王子製紙、ピラシカバ社を100%子会社化
王子製紙は9月22日、ブラジル・サンパウロ市にある感熱紙およびノーカーボン紙製造のピラシカバ インダストリア デ パペイス エスペシアイス イパルティシィパソニス有限会社の株式100%を取得し、子会社化することを決議したと発表した。29日には株式の引渡しを受けて社名を「王子 パペイス エスペシアイス有限会社」に変更した。
ピラシカバ社は王子製紙が1989年から感熱紙およびノーカーボン紙の技術を供与している同国のフィブリアセルロース社のピラシカバ工場が前身。フィブリアセルロース社の感熱紙、ノーカーボン用紙の製造販売の拠点として年間約12万トン(2010年実績)を生産している。同工場の事業を3億1300万米ドル(約240億円)で王子製紙が買収することでこの8月に両社が合意、売買条件覚書を締結し、9月1日に有限会社として設立していた。

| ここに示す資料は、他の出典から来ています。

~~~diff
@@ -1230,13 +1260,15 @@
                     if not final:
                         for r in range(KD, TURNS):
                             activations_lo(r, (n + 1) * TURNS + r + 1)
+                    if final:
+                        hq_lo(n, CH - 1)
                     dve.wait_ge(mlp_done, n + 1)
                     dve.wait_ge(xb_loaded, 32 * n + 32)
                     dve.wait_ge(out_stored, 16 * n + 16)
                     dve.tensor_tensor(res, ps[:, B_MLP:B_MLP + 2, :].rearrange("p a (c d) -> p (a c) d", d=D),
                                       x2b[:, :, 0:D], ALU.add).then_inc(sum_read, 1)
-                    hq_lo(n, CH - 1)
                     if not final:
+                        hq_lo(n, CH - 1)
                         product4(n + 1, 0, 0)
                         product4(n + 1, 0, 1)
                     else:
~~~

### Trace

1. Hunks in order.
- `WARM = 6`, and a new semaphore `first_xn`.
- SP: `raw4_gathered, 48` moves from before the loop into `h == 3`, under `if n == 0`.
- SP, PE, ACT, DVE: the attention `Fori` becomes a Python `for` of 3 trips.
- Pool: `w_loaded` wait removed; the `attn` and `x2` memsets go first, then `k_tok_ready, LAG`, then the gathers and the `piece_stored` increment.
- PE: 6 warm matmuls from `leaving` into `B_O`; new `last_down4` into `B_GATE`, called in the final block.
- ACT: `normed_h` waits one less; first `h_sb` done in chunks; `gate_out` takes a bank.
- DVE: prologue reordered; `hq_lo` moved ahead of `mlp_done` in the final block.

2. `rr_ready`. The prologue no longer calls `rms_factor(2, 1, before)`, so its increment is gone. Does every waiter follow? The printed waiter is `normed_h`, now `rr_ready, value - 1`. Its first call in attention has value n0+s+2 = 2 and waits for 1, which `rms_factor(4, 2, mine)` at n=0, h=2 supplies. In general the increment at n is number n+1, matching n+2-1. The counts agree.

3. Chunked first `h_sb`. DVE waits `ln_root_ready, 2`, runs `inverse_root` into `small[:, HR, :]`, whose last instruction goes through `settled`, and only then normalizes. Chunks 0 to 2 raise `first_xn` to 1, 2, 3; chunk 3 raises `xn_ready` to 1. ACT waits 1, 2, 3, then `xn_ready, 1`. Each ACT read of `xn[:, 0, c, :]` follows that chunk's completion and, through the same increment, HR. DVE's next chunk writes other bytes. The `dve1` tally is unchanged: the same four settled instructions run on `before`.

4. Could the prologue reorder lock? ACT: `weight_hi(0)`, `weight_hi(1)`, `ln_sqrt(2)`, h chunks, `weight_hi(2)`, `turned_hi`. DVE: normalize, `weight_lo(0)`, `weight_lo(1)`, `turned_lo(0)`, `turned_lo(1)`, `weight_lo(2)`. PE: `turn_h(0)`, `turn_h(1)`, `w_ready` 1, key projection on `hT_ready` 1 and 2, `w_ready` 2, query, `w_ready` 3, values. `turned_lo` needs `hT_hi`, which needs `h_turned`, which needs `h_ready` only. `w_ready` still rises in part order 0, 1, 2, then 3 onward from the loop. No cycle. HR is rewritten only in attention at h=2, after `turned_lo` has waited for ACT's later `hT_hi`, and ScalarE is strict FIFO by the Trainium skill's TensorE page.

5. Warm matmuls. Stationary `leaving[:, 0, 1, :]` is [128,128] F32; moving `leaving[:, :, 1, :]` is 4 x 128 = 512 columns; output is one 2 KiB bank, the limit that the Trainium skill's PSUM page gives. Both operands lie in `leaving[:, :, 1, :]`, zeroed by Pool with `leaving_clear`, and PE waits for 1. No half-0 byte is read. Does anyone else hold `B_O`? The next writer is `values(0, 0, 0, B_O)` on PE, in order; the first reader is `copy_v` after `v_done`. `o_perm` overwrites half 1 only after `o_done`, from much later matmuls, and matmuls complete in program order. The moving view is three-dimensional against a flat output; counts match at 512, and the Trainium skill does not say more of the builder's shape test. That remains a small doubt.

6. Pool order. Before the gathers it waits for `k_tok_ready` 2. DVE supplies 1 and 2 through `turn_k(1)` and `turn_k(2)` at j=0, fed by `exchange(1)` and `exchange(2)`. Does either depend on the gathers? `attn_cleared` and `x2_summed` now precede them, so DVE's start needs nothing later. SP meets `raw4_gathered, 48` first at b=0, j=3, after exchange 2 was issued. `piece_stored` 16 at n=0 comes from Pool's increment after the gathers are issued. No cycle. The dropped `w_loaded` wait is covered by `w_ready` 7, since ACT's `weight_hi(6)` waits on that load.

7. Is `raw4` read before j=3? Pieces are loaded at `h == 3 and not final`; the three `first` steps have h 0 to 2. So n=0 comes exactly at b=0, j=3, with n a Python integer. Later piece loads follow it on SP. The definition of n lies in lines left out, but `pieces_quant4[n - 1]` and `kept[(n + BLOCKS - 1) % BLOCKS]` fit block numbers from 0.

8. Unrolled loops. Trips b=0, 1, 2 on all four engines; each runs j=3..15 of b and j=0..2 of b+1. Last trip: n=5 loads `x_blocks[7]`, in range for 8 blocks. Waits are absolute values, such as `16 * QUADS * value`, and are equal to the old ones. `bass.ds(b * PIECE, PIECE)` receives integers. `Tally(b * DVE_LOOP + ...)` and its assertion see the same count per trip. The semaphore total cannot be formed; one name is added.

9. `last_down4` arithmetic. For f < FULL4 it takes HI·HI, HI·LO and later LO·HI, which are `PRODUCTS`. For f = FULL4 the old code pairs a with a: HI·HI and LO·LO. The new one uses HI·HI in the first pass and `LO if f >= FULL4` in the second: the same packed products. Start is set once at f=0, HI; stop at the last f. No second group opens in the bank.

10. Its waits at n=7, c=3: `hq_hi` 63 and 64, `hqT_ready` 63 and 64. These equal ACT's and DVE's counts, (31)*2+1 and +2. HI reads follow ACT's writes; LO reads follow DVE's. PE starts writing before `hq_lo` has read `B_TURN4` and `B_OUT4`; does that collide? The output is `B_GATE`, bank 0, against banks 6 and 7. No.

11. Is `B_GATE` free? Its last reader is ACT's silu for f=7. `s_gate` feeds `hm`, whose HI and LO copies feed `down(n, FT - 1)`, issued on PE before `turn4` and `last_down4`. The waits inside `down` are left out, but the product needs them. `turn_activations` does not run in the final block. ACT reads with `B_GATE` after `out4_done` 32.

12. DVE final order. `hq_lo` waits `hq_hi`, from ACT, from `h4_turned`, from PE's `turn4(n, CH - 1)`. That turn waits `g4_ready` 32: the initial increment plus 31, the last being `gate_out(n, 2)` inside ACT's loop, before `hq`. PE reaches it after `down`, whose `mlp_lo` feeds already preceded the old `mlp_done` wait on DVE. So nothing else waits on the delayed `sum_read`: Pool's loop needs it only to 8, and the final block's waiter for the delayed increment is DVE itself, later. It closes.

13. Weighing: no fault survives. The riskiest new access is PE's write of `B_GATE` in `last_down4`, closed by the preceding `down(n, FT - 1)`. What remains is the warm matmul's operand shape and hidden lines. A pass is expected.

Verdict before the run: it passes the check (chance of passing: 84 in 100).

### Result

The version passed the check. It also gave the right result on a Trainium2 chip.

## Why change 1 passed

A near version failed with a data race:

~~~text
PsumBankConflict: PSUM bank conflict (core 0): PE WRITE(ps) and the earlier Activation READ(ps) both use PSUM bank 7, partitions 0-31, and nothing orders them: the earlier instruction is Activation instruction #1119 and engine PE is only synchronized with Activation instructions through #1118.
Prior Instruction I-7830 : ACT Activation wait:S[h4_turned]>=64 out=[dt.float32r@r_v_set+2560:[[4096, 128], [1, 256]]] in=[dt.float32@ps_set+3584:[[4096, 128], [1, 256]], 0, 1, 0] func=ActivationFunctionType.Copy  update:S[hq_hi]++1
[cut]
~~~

王子製紙は感熱紙、インクジェット用紙、ノーカーボン紙、粘着紙などの事業をイメージングメディア関連事業としてグループ展開。国内では神崎、日南の両工場、海外ではタイにOPT、OLTの2社、中国に王子特殊紙上海、ドイツにKANZAN、アメリカにKSPの各社を展開している。今回の南米での持分取得により、「グループのイメージングメディア事業はより一層のグローバル化を図れる」としている。